Sebelum sampai di pagar istana si rubah telah menyelesaikan perkataannya: jadi anak itu pun masuk ke dalam dan menemukan ruangan di mana si burung emas digantung dalam sangkar kayu, dan di bawahnya ada sangkar emas, dan tiga buah apel yang telah hilang ada di sana. Lalu berpikirlah anak itu, “Pasti konyol jika membawa burung yang indah di kandang yang jelek,” jadi ia pun membuka pintu sangkar dan menaruh burung emas di dalam kandang emas.

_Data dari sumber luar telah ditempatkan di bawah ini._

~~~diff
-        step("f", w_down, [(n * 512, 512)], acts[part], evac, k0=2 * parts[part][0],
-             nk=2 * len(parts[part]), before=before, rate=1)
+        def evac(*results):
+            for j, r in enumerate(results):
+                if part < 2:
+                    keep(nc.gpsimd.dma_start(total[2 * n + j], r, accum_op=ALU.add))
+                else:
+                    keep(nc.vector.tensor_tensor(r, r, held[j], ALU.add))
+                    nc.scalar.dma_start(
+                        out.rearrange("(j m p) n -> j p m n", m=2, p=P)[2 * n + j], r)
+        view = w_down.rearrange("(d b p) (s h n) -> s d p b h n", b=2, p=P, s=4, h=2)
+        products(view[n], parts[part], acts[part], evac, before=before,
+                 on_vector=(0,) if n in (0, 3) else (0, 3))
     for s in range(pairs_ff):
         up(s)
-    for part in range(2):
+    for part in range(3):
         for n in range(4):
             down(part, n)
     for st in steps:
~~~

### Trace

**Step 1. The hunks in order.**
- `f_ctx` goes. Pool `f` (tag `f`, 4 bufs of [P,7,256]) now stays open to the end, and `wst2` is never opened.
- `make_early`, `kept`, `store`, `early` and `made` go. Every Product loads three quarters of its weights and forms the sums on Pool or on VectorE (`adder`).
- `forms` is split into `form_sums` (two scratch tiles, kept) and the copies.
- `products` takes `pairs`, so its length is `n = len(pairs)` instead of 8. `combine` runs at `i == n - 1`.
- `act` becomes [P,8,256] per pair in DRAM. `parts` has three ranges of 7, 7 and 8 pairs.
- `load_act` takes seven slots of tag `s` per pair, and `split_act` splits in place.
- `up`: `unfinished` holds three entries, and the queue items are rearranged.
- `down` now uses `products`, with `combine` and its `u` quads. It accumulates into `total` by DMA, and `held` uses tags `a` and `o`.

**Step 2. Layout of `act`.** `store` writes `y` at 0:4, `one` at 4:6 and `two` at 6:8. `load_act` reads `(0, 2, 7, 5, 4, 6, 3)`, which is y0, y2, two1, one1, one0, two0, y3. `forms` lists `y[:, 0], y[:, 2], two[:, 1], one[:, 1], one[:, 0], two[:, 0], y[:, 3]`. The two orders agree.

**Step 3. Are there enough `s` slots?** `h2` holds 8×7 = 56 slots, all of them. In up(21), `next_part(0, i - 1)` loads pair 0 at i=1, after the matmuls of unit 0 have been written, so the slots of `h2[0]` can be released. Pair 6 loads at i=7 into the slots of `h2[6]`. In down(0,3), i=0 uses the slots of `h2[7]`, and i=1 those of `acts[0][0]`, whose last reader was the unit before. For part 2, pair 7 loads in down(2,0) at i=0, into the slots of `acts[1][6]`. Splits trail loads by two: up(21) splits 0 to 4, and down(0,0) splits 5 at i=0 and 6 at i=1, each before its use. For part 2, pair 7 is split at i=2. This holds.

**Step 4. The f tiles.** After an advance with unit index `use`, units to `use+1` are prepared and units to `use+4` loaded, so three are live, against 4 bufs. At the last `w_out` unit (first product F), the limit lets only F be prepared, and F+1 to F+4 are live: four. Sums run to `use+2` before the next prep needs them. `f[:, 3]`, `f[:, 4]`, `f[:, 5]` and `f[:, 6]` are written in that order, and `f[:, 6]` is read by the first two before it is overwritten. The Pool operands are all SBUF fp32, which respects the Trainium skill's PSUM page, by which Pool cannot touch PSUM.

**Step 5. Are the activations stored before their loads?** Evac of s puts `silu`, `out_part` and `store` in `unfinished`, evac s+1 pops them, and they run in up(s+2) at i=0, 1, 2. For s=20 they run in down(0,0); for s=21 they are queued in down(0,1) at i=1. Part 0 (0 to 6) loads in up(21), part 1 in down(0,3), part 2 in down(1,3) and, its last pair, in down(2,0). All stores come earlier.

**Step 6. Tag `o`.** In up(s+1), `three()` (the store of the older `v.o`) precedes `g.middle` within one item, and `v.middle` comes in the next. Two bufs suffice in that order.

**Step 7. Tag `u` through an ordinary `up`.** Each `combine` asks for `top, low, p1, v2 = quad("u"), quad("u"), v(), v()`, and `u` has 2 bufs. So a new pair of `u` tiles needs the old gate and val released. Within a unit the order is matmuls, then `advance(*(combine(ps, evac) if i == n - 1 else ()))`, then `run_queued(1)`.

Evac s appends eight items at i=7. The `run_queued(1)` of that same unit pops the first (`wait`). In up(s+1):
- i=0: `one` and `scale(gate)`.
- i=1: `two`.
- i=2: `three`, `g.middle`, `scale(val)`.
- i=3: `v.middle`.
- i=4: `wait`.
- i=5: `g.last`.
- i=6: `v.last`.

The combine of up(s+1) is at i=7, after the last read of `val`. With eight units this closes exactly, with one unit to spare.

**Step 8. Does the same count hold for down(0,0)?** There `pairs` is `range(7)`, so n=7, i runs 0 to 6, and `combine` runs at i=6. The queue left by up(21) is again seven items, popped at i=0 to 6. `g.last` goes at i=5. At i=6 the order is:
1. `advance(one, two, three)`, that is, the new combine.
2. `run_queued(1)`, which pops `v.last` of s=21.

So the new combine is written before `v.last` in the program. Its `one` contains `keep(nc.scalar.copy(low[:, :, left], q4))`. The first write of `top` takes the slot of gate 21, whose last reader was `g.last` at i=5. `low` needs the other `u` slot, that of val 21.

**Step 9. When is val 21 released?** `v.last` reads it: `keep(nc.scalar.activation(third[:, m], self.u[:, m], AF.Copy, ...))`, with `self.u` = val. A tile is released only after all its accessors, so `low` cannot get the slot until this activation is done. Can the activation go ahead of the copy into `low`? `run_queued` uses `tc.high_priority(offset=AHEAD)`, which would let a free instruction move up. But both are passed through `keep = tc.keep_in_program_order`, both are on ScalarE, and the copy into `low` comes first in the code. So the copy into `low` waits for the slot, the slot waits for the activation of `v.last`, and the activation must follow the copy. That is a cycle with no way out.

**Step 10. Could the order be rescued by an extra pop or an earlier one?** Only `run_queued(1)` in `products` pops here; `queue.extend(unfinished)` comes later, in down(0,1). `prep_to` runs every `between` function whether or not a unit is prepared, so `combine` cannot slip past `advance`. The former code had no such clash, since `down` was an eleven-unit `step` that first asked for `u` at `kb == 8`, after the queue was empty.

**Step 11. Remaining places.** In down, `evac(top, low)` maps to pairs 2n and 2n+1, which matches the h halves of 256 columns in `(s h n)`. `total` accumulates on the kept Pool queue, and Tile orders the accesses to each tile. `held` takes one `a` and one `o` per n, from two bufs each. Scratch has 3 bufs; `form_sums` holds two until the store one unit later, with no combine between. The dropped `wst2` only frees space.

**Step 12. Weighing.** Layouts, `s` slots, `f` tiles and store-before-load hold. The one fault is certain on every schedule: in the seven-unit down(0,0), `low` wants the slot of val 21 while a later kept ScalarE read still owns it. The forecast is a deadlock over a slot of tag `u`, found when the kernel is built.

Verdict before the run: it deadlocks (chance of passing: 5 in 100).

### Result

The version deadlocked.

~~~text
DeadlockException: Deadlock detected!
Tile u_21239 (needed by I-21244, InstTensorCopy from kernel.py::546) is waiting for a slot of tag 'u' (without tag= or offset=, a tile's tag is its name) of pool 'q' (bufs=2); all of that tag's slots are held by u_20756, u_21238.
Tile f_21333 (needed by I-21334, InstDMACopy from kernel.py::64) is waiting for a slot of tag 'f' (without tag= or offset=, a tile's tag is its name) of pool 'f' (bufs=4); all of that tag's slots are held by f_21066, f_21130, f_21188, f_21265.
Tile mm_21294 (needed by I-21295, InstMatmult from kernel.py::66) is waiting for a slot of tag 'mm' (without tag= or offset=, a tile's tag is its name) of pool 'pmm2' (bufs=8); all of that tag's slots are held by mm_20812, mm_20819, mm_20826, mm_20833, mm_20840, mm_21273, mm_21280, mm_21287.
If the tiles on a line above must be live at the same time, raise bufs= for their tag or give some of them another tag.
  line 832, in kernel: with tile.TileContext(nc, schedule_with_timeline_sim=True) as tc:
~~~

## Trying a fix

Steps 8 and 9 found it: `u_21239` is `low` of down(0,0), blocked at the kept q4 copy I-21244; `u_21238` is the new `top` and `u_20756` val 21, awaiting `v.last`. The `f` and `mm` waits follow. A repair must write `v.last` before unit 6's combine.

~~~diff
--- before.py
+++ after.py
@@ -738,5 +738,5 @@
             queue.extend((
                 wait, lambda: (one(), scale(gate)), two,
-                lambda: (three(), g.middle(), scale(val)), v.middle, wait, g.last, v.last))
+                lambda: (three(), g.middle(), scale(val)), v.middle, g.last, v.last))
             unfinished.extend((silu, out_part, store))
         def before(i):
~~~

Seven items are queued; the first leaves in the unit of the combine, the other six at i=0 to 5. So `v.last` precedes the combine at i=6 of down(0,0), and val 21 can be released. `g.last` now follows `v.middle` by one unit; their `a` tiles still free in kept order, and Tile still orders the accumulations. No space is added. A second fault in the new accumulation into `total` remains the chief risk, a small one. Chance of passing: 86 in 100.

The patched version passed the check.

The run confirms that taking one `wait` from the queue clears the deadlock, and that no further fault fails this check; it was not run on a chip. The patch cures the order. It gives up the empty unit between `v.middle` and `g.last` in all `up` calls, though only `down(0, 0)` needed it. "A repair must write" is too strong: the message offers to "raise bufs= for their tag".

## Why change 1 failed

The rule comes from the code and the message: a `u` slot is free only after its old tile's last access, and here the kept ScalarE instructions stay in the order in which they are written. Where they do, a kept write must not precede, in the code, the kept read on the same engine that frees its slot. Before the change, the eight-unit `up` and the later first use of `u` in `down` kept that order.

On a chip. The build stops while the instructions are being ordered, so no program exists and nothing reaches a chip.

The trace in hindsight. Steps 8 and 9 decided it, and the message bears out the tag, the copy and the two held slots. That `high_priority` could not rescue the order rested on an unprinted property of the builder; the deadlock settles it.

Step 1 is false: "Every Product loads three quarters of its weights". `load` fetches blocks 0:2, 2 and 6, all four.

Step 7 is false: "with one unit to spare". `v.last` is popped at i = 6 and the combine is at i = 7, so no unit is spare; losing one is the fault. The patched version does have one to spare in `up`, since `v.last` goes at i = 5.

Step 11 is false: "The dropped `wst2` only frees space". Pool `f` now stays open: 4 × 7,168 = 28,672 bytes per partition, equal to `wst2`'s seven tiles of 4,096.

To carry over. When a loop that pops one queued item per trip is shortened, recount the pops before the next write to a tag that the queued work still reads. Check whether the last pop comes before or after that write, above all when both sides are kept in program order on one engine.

Namun burung itu malah mencicit keras hingga seluruh penjaga terbangun, dan anak itu dijadikan tawanan dan dibawa ke hadapan raja. Esok paginya pengadilan mengadilinya; dan setelah semua orang mendengar tentangnya, mereka menghukum mati anak itu, kecuali jika ia bisa membawakan seekor kuda emas yang berlari secepat angin kepada raja; dan jika ia bisa melakukannya, ia akan memiliki burung emas itu.
Jadi sekali lagi ia berangkat untuk perjalanannya, menggerutu, dan dalam putus asa, ketika tiba-tiba temannya si rubah bertemu dengannya, dan berkata, “Kamu lihat kan sekarang hasilnya tidak mendengarkan nasehatku. Bagaimanapun juga, aku masih akan menunjukkanmu cara menemukan kuda emas, itupun kalau kamu mendengarkan perintahku. Kamu harus jalan terus sampai menemukan istana di mana seekor kuda sedang berdiri di istalnya: di dekatnya ada tukang sapu yang cepat mengantuk dan mendengkur: ambil kudanya pelan-pelan, tapi jangan lupa taruh sadel kulit ke kudanya, bukan yang emas di dekatnya.” Lalu anak itu pun duduk di ekor rubah, dan mereka pergi jauh sampai-sampai rambut mereka berbunyi dalam desau angin.
Semua hal berjalan dengan baik, dan si tukang sapu tertidur dengan tangan memegang sadel emas. Tapi saat anak itu melihat ke kuda emas, ia pikir kasihan jika menaruh sadel kulit ke kuda itu. “Kukasih yang lebih bagus deh,” katanya; “Aku yakin ia pantas menerima ini.” Ketika ia mengambil sadel emas si tukang sapu tadi terbangun dan berteriak begitu keras, semua penjaga berlari ke dalam dan menjadikannya tahanan, dan esok paginya lagi-lagi ia dibawa ke pengadilan untuk diadili, dan dihukum mati. Tapi untuk persetujuannya, jika ia bisa membawa seorang putri cantik ke sana, dia bisa hidup, dan kuda emas itu diberikan padanya.
Lalu ia pergilah dengan penuh penyesalan; namun si rubah tua datang dan berkata, “Kenapa kamu tak mendengarkanku? Kalau kamu dengarkan, kamu kan sudah punya burung dan kudanya sekaligus; tapi aku akan kasih nasehat sekali lagi. Jalan saja terus, dan malamnya kamu akan sampai di istana. Jam 12 malam putri akan pergi ke pemandian: datangi dan ciumlah ia, dan dia akan membiarkanmu membawanya pergi tapi jangan kamu sakiti dia dan jangan biarkan ia pamit pada ibu dan ayahnya.” Lalu si rubah mengulurkan ekornya dan mereka pergi jauh sampai-sampai rambut mereka berbunyi dalam desau angin.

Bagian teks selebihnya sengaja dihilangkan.